Вот в чем суть объяснения однонаправленного характера всех природных явлений (включая, конечно же, процесс жизни организма от рождения до смерти), предложенного Больцманом. Его главное достоинство заключается в том, что «стрела времени» (как ее назвал Эддингтон) не вводится в механизмы взаимодействия, представленные в нашем примере механическим актом тасования. Этот акт, этот механизм пока что не имеет понятия о прошлом и будущем, сам по себе он полностью обратим, «стрела» же – то самое понятие о прошлом и будущем – появляется из статистических соображений. В нашем примере с картами фокус в том, что существует лишь одно (или очень мало) упорядоченное расположение карт, в то время как неупорядоченным счет идет на миллиарды миллиардов.
Тем не менее, теория снова и снова подвергается нападкам, иногда со стороны очень умных людей. Нападки сводятся к следующему: теория нездорова с точки зрения логики. Поскольку, как утверждается, если основные механизмы не различают два направления хода времени и работают абсолютно симметрично в этом отношении, каким образом результатом их совместной работы является поведение всего в целом, сильно смещенное в одном направлении? Все, что выполняется в одном направлении, должно так же хорошо выполняться и в другом.
Если этот аргумент правомочен, то он, по-видимому, представляет собой смертный приговор теории, так как нацелен на ту самую точку, которая считается основным ее достоинством: вывод необратимых событий из обратимых основных механизмов.

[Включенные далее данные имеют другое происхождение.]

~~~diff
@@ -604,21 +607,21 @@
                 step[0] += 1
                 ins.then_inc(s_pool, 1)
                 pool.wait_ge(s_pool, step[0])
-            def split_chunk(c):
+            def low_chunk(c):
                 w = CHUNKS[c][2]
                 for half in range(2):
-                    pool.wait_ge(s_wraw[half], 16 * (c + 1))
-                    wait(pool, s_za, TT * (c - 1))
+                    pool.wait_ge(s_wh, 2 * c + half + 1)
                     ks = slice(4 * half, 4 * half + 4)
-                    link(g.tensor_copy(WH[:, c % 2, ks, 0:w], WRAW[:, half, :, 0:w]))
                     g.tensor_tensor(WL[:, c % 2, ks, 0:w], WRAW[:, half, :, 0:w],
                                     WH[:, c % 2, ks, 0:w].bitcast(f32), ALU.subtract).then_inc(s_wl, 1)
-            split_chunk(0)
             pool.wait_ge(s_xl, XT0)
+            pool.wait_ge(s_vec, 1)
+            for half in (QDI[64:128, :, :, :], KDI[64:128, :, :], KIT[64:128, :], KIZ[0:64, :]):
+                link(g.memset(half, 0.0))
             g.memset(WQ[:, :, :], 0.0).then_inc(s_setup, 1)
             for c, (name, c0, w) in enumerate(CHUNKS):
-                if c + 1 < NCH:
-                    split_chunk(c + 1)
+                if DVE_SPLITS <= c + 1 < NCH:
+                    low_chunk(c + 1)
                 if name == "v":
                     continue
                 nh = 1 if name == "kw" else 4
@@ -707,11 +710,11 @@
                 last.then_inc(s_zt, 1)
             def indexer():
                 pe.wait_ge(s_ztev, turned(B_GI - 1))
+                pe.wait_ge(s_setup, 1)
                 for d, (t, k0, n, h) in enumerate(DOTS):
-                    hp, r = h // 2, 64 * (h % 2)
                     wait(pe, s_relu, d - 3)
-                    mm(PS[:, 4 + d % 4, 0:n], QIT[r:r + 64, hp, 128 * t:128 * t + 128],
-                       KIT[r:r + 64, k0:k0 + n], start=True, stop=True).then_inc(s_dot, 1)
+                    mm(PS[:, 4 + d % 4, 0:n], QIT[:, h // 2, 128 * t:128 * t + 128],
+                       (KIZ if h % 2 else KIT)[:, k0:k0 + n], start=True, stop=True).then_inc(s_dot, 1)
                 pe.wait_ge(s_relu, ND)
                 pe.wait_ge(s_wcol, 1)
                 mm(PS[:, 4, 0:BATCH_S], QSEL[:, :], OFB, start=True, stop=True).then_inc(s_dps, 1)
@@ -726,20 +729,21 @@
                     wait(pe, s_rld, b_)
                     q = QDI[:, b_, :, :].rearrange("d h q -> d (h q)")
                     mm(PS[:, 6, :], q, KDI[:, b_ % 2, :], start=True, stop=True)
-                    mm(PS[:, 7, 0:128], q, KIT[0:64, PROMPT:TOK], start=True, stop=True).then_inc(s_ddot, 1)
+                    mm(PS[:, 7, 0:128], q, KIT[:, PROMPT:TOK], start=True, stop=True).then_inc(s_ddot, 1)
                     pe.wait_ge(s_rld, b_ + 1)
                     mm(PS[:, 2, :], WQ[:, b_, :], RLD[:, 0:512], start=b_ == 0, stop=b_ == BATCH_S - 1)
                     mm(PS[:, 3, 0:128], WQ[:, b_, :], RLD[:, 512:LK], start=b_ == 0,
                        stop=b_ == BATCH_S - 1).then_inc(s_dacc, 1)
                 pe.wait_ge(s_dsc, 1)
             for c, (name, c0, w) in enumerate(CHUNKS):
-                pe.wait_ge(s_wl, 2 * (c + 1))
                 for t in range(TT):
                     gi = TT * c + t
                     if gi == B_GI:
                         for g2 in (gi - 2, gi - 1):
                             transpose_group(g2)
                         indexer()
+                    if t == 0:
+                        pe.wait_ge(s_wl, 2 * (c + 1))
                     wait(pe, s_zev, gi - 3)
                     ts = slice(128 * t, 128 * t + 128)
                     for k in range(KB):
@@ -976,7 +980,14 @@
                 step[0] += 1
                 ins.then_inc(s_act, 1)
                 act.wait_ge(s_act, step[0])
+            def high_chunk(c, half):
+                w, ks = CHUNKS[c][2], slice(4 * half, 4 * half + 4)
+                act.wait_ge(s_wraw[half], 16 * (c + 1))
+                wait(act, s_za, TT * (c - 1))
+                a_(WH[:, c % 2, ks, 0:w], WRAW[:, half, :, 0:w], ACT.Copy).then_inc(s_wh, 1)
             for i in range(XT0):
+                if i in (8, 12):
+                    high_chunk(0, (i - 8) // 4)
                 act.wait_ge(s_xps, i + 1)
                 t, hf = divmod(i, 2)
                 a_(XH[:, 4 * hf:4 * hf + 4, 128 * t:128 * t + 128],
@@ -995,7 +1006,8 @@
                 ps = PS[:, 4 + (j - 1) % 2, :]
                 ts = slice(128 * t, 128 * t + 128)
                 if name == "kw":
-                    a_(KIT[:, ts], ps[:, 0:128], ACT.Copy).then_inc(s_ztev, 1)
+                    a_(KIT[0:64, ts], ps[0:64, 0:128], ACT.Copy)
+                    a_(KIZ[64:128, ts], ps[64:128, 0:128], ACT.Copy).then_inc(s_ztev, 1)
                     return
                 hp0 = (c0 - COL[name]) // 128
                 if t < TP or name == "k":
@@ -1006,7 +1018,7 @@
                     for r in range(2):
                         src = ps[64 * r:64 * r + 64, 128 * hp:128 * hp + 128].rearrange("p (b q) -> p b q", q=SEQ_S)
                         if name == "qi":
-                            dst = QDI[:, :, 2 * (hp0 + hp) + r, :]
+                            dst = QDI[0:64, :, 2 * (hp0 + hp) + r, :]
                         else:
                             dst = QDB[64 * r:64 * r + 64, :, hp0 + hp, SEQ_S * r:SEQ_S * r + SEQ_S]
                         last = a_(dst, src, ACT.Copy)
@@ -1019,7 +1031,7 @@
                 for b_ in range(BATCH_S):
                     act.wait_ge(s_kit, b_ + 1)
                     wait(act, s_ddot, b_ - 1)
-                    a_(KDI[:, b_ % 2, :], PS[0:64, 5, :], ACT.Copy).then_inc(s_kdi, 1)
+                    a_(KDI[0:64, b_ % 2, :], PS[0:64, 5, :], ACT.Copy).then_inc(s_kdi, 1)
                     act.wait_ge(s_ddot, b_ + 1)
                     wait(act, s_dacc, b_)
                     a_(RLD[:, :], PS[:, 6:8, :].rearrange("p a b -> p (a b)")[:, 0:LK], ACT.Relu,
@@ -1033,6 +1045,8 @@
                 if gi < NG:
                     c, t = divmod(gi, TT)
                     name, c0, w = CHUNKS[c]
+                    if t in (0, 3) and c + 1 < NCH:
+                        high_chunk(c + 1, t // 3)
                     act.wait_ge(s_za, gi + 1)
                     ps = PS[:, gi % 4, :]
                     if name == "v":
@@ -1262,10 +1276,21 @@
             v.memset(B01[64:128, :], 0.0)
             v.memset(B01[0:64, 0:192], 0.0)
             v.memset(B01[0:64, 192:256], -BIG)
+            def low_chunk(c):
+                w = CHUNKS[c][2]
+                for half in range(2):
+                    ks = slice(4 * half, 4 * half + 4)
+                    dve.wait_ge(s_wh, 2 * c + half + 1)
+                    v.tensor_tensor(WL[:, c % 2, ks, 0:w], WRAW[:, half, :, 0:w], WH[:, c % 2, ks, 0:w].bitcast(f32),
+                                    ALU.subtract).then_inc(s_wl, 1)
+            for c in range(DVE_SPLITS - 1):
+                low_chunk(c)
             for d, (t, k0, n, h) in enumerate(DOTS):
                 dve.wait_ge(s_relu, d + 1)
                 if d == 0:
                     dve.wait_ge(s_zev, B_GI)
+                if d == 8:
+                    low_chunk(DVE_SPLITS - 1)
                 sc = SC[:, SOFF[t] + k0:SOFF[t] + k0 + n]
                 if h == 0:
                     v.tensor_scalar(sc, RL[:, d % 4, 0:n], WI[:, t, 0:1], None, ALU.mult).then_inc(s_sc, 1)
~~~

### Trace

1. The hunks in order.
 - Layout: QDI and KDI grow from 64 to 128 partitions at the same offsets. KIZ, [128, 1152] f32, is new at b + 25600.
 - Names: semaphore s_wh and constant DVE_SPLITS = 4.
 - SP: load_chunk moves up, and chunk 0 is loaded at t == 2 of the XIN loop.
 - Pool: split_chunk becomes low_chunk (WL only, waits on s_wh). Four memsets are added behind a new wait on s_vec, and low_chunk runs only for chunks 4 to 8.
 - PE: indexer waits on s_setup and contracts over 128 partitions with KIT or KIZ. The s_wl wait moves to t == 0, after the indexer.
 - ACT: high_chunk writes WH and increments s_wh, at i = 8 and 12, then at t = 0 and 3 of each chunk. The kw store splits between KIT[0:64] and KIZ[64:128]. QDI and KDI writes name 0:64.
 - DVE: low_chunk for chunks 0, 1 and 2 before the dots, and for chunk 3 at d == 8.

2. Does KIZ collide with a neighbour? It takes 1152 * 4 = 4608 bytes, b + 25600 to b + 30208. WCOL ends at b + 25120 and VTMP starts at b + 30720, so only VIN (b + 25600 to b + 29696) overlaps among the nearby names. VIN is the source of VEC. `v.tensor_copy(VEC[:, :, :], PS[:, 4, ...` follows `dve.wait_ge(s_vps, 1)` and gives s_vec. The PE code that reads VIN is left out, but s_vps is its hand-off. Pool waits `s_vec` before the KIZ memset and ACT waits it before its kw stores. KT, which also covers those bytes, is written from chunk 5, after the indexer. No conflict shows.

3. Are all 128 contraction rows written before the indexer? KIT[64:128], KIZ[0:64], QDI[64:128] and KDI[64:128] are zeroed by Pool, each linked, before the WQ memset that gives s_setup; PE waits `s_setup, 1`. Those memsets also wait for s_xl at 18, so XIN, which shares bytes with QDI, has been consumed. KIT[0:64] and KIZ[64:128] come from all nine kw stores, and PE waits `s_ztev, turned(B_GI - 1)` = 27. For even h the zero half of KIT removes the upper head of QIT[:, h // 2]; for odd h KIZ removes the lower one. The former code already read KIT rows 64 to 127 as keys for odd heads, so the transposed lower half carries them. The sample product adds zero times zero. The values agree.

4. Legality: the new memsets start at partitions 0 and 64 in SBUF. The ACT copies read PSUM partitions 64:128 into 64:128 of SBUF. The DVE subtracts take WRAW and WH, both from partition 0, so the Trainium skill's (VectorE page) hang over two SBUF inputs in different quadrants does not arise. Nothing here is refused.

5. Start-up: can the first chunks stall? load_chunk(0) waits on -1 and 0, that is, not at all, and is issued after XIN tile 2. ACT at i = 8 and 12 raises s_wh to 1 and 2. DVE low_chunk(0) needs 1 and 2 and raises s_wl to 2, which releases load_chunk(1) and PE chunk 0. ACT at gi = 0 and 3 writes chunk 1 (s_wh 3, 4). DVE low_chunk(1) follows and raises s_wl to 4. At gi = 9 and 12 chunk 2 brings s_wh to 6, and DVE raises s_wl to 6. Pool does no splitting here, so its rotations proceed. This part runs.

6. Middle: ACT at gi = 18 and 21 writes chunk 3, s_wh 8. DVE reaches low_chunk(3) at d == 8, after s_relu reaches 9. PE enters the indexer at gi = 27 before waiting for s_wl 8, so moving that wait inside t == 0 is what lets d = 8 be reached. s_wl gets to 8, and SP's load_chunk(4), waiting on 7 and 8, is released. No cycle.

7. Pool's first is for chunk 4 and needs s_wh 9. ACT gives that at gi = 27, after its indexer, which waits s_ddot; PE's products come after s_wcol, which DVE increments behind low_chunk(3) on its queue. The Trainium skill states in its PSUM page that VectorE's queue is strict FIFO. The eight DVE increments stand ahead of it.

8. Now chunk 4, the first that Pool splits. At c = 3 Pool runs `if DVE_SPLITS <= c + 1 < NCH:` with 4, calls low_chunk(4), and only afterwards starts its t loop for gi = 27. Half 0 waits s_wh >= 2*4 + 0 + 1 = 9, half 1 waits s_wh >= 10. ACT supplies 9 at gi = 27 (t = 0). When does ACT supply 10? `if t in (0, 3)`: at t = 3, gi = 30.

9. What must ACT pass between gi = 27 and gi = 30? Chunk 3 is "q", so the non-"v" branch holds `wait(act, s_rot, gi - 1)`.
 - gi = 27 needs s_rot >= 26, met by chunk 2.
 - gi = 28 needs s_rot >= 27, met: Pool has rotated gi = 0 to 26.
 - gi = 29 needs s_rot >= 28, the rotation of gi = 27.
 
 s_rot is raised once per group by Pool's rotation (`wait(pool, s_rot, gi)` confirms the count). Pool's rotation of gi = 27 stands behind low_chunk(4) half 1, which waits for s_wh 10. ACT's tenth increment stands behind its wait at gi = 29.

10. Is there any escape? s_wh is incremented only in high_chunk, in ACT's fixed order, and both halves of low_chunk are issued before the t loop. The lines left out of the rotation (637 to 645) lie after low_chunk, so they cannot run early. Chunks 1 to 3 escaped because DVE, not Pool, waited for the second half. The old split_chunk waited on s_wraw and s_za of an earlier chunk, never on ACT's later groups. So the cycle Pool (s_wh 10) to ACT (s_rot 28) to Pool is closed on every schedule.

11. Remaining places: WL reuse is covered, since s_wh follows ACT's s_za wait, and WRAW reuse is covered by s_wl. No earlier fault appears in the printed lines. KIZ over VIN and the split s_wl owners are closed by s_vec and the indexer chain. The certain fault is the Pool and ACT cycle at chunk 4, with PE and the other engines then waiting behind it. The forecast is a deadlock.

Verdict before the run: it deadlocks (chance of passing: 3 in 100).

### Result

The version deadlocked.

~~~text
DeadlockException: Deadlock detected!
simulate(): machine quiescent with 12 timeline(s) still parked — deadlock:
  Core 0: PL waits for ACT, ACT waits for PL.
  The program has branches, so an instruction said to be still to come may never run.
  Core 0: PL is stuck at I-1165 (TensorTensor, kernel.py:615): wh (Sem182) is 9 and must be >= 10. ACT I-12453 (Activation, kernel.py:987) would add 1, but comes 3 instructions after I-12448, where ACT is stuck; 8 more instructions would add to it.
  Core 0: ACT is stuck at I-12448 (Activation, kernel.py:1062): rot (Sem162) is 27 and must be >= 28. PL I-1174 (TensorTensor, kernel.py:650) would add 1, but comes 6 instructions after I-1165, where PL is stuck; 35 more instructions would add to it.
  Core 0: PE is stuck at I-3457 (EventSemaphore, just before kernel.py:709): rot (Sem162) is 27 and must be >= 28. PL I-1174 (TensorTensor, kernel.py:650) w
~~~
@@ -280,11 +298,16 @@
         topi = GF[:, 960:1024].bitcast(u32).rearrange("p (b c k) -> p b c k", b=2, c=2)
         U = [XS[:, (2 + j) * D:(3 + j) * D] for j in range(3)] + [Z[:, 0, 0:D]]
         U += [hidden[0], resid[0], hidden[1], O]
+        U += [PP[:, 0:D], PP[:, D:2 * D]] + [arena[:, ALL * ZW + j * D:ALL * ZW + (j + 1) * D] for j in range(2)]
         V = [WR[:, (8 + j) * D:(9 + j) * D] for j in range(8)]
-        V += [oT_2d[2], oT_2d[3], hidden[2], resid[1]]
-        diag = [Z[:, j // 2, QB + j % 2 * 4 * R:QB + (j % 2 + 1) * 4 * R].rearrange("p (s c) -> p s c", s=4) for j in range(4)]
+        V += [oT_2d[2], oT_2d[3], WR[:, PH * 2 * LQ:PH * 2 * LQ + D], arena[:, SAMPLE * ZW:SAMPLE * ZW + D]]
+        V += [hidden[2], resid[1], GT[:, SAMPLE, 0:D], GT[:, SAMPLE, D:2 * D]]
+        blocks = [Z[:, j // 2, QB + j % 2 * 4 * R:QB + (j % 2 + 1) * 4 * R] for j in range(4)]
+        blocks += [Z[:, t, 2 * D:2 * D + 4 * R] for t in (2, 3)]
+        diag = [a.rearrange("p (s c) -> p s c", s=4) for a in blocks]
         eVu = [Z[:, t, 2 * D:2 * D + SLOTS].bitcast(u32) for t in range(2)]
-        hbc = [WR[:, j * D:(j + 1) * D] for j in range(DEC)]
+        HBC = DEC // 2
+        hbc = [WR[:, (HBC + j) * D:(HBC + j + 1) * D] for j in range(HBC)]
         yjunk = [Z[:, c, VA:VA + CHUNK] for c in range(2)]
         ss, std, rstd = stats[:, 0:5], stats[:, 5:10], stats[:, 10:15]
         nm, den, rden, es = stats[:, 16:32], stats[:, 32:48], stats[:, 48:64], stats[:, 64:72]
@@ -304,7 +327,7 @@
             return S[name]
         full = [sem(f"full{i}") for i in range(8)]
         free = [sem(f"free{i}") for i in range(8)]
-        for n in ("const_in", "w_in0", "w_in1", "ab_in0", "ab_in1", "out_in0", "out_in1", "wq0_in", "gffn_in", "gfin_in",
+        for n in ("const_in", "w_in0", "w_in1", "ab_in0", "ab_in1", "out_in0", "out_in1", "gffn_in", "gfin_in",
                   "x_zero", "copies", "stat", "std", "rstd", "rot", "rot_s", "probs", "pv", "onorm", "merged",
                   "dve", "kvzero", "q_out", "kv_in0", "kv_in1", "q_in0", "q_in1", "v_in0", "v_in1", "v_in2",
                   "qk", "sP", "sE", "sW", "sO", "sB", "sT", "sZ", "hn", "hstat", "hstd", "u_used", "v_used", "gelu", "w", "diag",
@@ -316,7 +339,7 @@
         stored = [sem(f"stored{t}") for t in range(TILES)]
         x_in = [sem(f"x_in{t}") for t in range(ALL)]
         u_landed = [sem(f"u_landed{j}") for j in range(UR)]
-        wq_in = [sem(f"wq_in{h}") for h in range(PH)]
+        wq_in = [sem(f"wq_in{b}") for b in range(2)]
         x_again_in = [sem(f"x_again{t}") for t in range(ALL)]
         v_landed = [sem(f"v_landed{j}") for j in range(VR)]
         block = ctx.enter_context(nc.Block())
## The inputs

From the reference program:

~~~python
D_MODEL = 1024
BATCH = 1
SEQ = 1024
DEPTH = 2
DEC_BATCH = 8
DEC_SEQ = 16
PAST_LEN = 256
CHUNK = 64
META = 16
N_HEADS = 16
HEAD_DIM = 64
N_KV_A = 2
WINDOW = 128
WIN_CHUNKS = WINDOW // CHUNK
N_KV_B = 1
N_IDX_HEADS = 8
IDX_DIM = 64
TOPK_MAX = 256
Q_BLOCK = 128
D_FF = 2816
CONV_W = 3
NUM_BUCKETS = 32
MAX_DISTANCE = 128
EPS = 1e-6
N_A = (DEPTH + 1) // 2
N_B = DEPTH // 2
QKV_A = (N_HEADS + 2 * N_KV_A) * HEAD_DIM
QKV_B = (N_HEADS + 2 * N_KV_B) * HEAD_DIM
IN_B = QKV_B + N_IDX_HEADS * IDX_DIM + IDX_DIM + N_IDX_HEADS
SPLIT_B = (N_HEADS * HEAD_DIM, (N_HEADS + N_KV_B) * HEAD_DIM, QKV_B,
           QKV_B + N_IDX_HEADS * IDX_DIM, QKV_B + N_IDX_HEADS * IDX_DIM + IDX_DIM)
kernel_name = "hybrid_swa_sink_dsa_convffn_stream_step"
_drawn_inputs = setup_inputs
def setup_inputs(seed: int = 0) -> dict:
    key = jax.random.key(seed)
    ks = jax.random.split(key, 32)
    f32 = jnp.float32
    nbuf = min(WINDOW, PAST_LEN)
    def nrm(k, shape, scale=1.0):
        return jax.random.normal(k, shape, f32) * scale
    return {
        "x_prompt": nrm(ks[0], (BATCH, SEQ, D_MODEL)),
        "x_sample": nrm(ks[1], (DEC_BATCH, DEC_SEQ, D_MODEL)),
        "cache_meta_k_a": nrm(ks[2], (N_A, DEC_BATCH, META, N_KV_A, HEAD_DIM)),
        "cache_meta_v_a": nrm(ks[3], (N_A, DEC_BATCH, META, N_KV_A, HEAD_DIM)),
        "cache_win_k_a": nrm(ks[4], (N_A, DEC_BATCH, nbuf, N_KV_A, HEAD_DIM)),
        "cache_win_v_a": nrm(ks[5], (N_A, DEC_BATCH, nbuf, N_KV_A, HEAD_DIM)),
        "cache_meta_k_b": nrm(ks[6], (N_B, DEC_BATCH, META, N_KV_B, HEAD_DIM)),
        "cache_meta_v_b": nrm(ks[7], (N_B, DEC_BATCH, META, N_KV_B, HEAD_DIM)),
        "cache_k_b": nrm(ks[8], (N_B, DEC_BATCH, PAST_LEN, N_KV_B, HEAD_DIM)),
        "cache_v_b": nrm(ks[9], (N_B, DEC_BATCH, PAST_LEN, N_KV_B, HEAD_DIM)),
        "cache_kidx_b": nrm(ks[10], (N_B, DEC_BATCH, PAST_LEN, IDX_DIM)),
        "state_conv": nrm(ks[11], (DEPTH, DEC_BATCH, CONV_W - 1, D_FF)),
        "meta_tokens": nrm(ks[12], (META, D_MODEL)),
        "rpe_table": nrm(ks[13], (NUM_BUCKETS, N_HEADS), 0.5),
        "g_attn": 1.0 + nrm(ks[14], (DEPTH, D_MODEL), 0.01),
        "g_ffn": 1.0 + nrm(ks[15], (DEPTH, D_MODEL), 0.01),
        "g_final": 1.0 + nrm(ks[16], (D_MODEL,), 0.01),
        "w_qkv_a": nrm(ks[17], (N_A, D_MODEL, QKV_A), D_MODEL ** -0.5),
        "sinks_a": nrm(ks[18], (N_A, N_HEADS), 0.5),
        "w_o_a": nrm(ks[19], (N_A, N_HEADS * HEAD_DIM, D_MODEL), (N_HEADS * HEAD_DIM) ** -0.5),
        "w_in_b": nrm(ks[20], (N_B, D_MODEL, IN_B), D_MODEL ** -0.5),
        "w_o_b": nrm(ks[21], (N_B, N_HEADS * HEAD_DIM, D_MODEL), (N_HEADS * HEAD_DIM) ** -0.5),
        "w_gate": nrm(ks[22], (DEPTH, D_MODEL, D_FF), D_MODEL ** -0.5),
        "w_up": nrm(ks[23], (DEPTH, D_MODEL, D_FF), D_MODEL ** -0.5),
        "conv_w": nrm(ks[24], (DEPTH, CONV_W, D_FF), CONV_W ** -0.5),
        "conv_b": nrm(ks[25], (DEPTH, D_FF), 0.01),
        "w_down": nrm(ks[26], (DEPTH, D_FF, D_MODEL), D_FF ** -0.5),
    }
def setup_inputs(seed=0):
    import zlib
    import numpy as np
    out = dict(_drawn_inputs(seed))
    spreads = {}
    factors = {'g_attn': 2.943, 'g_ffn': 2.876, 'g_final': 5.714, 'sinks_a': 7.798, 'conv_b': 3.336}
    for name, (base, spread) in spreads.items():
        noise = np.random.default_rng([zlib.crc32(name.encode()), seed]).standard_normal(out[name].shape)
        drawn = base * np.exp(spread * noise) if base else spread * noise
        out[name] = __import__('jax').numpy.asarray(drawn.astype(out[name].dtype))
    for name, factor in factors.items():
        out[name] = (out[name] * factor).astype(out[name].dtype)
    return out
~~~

Аргумент совершенно правомочен, но, тем не менее, фатальным не является. Аргумент логичен в том, что касается утверждения об эквивалентности протекания процессов в противоположных направлениях времени, которое с самого начала считается совершенно симметричной переменной. Но нельзя сразу же делать вывод о том, что это справедливо в обоих направлениях. Осторожно подбирая слова, следует сказать, что в произвольном частном случае процесс протекает либо в одном, либо в другом направлении. К этому следует добавить: в частном случае мира, как мы его знаем, его «истощение» (термин, употребляемый время от времени) происходит в одном направлении, которое мы называем направлением из прошлого в будущее. Другими словами, статистической теории тепла необходимо дать возможность самостоятельно определить, в каком направлении течет время. (Это имеет исключительно важные последствия для методологии физика. Он никогда не должен вводить то, что независимо определяет направление стрелы времени, так как в противном случае красивое строение Больцмана рушится.